News | Aged Care Homes

One of the questions we often get asked is: What is the difference between an Enduring Power of Attorney and an Enduring Power of Guardianship?

An Enduring Power of Attorney and Enduring Power of Guardianship are both legal documents that empower a person, or people, you trust to make decisions on your behalf should you not be able to.

They may sound similar, but the Office of the Public Advocate explains there is a key difference between the two types of documents.

Put simply, an Enduring Power of Attorney relates to financial and/or property decisions, while an Enduring Power of Guardianship relates to important personal, lifestyle and treatment decisions.

Enduring Power of Attorney (EPA) – financial and/or property decisions

This is an agreement that enables an adult with full legal capacity to appoint another person to make decisions on their behalf about property, financial and business matters.

The benefit of an enduring power of attorney is that, unlike an ordinary power of attorney, it will continue to operate even if you lose full legal capacity.

An Enduring Power of Attorney does not cover personal and lifestyle decisions, including decisions about treatment. Its authority is limited to decisions about your property and financial affairs.

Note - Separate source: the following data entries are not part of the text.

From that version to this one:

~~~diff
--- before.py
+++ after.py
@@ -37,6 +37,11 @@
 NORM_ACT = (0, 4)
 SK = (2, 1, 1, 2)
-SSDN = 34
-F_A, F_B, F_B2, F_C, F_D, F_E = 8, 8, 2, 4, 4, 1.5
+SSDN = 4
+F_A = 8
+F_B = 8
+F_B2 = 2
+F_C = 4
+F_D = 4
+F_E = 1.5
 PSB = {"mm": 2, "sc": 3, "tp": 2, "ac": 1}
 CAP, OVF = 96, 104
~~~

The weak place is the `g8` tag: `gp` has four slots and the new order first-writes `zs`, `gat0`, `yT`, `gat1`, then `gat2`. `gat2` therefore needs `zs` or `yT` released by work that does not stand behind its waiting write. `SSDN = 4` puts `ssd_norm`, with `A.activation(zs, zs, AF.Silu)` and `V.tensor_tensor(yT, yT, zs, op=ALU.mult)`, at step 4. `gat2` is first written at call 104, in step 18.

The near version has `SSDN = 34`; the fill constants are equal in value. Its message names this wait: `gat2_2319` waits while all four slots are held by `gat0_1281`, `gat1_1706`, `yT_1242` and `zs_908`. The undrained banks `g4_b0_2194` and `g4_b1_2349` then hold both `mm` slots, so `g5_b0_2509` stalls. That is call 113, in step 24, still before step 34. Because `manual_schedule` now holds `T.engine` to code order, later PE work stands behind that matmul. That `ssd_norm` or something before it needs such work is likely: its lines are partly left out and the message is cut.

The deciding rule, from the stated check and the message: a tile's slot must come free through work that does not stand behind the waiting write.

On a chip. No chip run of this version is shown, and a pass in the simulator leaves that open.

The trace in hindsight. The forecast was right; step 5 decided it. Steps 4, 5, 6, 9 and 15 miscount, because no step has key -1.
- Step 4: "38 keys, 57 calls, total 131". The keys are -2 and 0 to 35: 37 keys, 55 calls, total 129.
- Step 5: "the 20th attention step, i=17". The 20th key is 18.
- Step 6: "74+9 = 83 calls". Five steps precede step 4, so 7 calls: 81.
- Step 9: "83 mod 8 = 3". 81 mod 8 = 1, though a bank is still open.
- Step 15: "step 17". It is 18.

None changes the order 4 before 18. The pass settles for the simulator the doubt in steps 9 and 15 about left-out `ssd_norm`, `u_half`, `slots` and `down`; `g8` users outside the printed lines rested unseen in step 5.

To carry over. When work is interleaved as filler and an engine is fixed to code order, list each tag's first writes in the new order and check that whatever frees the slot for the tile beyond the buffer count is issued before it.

Enduring Power of Guardianship (EPG) – personal and lifestyle decisions

This is an agreement that enables an adult with full legal capacity to appoint another person to make decisions on their behalf about personal, lifestyle and treatment matters.

Your enduring guardian could be authorised to make decisions about things such as where you live and who you live with, the support services you have access to and the treatment you receive. They can also seek and receive information on your behalf.

An Enduring Power of Guardianship does not permit your guardian to make a property or financial decisions on your behalf.

You can appoint more than one enduring guardian as joint enduring guardians. However, they must act jointly, which means they must reach an agreement on any decisions they make on your behalf.

If you plan to appoint more than one enduring guardian it is important you consider their ability to work together on your behalf.

The Office of the Public Advocate recommends you appoint no more than two joint enduring guardians. You can also substitute enduring guardians who would take over decision-making responsibilities if one or more of your enduring guardians was unable to continue in the role.

The scope of authority you give to an enduring guardian or guardians is determined by you when you make your Enduring Power of Guardianship.

When should I organise these documents, if I want to?

Both an Enduring Power of Attorney and an Enduring Power of Guardianship are made by adults with full legal capacity.

However, it is never too late to make either.

If you no longer have full legal capacity, your family can still apply to the State Administration Tribunal (SAT) to be appointed to either role.

It may be difficult to talk to your family about these things, but it’s important to make your wishes known in case you need someone to make decisions on your behalf in the future.